33k/day doesn't sound like a lot of traffic, honestly. But also I can't imagine lisp being that slow either. Maybe add some caching?



If I remember correctly, Arc is an ongoing experiment in language design, not high-performance implementation.


And it's running on top of PLT Scheme, which adds another layer of interpretation.


And it's running as a single process on a single server without a database storing everything on the file system. That it's doing the traffic it is I find quite impressive.


In 2 GB of memory.


You know I'd love to see a writeup of the issues and challenges you've faced with this persistence strategy as the site grew. You know, more details of what you decided to lazy load, why, and how, and the impact it had.

Technically speaking, I find hacker news persistent strategy one of the most interesting things about the implementation.

I use a similar strategy for my blog and just playing with larger datasets I've certainly run into hard limits on what seems to be acceptable.


Upstream. Both ways. In the snow.


Extrapolating from the memory-growth graph, how much time would a 16GB ram machine buy you?


I'd have thought that most of HN's traffic is on the front page, and it's associated comments. I could well be wrong - But given this I'd have thought 2GB was plenty, and wasn't the bottleneck.



Are there any articles on the "HN storing everything on the file system"?

I am quite interested in the architecture, because I found this approach nice for some sites I was building. They were not very large though.

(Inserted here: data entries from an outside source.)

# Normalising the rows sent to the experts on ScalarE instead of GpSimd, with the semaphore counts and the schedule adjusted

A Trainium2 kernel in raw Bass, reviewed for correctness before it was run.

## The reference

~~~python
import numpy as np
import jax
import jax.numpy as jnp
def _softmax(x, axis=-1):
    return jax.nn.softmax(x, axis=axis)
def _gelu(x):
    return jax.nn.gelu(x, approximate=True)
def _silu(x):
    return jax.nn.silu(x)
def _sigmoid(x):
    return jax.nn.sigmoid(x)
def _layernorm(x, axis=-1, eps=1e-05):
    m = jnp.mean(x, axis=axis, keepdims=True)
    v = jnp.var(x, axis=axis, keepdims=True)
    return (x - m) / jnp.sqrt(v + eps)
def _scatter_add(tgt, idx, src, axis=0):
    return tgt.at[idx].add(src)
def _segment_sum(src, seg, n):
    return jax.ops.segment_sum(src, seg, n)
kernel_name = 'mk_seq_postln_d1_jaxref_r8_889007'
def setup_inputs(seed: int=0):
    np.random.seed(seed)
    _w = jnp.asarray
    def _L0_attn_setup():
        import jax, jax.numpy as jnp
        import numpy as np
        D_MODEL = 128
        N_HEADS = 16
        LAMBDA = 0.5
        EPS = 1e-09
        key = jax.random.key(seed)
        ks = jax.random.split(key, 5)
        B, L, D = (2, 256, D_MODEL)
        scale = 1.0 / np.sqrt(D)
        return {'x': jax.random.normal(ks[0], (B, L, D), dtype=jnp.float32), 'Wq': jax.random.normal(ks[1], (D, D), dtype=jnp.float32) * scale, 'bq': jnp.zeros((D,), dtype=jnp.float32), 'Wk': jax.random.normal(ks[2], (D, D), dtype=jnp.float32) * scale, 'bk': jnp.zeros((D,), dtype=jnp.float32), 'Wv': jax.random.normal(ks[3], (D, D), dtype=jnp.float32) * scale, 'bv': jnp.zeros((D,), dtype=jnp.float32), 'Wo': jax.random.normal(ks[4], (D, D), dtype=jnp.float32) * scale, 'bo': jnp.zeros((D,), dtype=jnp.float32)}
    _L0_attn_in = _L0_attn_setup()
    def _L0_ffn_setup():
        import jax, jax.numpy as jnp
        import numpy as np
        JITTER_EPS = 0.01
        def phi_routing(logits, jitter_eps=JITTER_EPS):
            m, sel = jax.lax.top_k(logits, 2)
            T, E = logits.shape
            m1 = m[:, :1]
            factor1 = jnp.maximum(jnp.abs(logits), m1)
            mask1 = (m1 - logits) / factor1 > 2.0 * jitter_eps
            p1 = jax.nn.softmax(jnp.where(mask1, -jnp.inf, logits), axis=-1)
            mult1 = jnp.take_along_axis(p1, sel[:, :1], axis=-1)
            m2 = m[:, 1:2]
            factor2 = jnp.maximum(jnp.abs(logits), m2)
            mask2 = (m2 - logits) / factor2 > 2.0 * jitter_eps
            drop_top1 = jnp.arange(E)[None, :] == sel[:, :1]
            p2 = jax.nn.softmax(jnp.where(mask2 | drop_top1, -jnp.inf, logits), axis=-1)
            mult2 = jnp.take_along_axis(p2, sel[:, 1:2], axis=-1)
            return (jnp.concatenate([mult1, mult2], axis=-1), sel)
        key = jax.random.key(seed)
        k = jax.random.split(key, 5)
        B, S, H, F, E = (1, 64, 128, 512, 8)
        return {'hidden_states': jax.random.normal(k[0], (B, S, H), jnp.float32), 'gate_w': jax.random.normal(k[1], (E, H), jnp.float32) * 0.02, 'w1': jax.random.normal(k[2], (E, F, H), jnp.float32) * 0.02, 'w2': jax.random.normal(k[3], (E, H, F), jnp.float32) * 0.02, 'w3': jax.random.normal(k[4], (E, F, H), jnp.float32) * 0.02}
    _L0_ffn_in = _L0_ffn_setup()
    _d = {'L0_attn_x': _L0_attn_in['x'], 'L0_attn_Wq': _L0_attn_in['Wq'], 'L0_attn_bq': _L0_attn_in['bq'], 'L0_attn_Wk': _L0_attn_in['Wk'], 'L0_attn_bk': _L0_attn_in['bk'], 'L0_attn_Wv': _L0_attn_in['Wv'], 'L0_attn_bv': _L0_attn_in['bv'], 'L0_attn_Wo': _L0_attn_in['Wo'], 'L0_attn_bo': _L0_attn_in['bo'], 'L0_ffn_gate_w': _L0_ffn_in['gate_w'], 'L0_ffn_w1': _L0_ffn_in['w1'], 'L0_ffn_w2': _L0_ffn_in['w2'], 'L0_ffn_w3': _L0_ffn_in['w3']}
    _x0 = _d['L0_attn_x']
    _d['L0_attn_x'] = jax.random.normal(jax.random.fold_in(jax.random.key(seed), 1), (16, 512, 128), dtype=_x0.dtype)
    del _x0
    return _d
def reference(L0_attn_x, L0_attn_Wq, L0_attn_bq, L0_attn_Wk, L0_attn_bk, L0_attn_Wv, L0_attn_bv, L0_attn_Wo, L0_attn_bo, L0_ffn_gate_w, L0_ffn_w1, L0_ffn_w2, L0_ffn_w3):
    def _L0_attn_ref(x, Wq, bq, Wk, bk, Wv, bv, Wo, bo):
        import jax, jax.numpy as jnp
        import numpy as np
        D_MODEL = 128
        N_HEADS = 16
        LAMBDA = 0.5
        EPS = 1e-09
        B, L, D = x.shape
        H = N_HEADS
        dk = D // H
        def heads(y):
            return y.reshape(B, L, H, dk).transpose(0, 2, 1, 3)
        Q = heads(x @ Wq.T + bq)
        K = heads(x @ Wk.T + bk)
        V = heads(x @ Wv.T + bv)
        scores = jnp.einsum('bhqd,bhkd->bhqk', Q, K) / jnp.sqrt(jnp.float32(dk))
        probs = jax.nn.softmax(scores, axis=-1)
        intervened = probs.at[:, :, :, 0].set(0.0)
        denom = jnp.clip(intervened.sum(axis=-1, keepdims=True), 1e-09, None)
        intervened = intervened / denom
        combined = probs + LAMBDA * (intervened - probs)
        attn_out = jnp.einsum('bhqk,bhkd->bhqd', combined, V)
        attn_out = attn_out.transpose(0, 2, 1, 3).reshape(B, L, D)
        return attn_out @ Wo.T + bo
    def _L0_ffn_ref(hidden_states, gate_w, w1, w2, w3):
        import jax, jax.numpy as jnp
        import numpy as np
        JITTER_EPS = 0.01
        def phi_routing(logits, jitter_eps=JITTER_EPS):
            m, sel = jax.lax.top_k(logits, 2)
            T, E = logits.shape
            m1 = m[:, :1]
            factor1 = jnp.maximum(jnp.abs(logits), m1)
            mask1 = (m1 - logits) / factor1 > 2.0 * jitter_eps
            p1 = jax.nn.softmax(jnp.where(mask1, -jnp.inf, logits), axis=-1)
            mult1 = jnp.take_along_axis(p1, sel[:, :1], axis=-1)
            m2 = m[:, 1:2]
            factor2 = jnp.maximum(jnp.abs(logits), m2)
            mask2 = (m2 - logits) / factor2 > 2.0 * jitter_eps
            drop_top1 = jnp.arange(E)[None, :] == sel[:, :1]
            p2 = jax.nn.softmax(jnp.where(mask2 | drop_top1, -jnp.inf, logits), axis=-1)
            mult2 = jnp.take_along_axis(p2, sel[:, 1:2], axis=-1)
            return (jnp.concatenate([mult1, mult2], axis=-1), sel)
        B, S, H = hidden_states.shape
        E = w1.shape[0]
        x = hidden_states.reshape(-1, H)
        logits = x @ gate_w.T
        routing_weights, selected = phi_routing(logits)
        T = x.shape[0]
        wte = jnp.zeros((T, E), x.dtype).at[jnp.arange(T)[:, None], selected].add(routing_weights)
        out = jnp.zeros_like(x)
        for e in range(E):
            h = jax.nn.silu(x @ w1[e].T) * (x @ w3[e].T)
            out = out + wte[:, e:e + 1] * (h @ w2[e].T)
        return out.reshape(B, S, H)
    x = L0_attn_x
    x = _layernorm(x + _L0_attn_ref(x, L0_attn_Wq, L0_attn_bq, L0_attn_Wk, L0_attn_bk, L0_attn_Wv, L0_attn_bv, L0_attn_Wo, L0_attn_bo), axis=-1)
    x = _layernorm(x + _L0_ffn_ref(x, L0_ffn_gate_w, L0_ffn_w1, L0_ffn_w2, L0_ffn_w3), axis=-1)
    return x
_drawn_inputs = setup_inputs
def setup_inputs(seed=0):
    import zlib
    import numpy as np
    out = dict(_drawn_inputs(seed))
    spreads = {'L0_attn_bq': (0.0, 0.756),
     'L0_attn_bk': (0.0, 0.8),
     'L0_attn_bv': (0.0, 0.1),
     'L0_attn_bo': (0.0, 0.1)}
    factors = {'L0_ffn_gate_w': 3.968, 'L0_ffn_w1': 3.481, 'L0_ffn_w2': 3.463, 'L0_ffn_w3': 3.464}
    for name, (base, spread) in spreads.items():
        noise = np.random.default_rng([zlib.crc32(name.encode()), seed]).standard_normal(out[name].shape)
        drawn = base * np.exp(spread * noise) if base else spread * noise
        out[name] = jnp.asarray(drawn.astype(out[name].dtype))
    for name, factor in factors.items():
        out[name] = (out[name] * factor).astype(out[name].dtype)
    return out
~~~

If you're keen, you can get the source code and take a look: http://www.arclanguage.com/install

File system stores aren't that uncommon (aside from the VSAM days, even in RDBMS times+) - it's a common approach for Wiki implementations too.


Also, unless your DB tables are in-memory tables, you are using a very fancy interface to a file system store (that is usually in a nontrivial format.)


> without a database

Why?

I can understand not using a database if this was improving the performance.


PLT Scheme is not "interpreting" code. More than that, Arc adds a bunch of huge overheads that could make things substantially faster. I had some patches lying around that made things around 4-5 times faster (including the news server).


but it's calling all those ar_funcall2 or whatever ... not that much indirection really.


33k users per day is piddly little bits. I think that a platform change is called for, the current recipe is clearly no longer up to the task. Which is a pity, because the lisp code really is quite elegant. It's just that the web and high performance and lisp are not usually used in a single sentence (other than this one...).